BlackBerry’s future took a decidedly radical turn Monday amid reports that Fairfax Financial would not proceed with plans to take the company private and Thorsten Heins was out as CEO.
The Globe and Mail newspaper reported Heins, who took over from co-CEOs Mike Lazaridis and Jim Balsillie in January 2012 and was the face of the company’s efforts to re-engage buyers with its BlackBerry 10 platform, will depart as the company halts its campaign to find a buyer and pursues this option instead.
"Today's announcement represents a significant vote of confidence in BlackBerry and its future by this group of preeminent, long-term investors," Barbara Stymiest, chair of BlackBerry's board, said in a statement.
Despite the surprise move, Fairfax isn’t completely out of the picture. While it will not move forward with outright purchase plans, it will spearhead an effort to raise additional capital by selling convertible bonds.
In a statement, BlackBerry says Fairfax and other institutional investors will make the $US1 billion strategic investment, with Fairfax agreeing to directly acquire $250 million of the debentures. To sweeten the deal, which will be complete within two weeks, the bonds will convert at $10, well above the market value of BlackBerry shares, which sank more than 18 per cent on the Nasdaq in pre-market trade after the news broke.
Fairfax had tendered a letter of intent on Sept. 23rd that outlined a US$4.7 billion – or $9 per share – bid for the Waterloo, Ont., based smartphone maker. The terms of the tentative offer included a six-week due diligence period that, in addition to giving Fairfax enough time to examine the books, also allowed BlackBerry to seek additional offers. That six-week period ended Monday, with intense speculation building in recent days over who else might step forward.

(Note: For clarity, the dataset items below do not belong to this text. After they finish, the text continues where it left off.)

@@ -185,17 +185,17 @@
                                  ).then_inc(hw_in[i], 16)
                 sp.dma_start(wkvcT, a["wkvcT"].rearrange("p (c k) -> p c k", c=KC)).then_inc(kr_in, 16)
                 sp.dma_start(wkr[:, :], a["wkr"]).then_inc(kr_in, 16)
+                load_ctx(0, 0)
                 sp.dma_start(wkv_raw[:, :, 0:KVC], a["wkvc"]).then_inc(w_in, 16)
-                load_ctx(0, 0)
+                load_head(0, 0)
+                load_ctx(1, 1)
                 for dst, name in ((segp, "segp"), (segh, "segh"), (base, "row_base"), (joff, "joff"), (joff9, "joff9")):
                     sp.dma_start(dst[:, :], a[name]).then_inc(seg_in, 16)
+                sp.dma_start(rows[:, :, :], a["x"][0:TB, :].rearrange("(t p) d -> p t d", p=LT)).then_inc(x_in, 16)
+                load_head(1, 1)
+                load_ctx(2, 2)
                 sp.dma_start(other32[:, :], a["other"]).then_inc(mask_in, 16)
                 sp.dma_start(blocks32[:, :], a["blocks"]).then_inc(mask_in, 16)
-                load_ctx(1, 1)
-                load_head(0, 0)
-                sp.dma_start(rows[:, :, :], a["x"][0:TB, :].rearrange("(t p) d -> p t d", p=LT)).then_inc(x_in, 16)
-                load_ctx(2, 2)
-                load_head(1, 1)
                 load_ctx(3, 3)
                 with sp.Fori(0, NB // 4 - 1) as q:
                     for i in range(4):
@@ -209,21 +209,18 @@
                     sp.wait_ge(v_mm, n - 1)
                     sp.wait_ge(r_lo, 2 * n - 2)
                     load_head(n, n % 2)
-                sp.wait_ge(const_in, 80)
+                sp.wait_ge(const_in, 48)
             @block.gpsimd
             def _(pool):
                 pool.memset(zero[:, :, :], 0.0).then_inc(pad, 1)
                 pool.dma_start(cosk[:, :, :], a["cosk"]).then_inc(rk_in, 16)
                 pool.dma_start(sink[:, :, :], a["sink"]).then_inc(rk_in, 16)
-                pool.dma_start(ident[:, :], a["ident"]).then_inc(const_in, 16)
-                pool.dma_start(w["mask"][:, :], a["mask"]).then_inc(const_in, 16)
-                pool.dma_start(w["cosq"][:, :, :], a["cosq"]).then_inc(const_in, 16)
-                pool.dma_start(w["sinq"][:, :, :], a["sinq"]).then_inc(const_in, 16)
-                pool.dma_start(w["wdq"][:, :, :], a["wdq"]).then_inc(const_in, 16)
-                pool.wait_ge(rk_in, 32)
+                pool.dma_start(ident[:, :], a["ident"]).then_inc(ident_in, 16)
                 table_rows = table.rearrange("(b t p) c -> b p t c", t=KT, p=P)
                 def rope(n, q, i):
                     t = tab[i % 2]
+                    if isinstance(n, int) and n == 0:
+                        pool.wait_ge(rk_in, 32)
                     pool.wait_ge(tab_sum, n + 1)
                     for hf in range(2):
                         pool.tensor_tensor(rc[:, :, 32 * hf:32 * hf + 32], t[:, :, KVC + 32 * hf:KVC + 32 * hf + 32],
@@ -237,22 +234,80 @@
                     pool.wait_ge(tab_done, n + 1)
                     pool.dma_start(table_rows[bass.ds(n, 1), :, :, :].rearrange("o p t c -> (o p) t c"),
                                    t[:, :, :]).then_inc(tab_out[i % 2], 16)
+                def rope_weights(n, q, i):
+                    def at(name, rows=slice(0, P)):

The tentative offer hinged on the Toronto investment company’s ability to pull together a consortium of investors to help fund the deal. Fairfax owns 10 per cent of BlackBerry’s outstanding stock, and its chairman and CEO, Prem Watsa, had sat on the company’s board until August before stepping down.
Watsa now rejoins the board as lead director. In addition to stepping down as CEO, Heins, who had been set to receive a $56 million payout if the company was sold and he was terminated, will resign from the board, as will David Kerr. As the company was not sold, Heins’s payout will come in far below that amount.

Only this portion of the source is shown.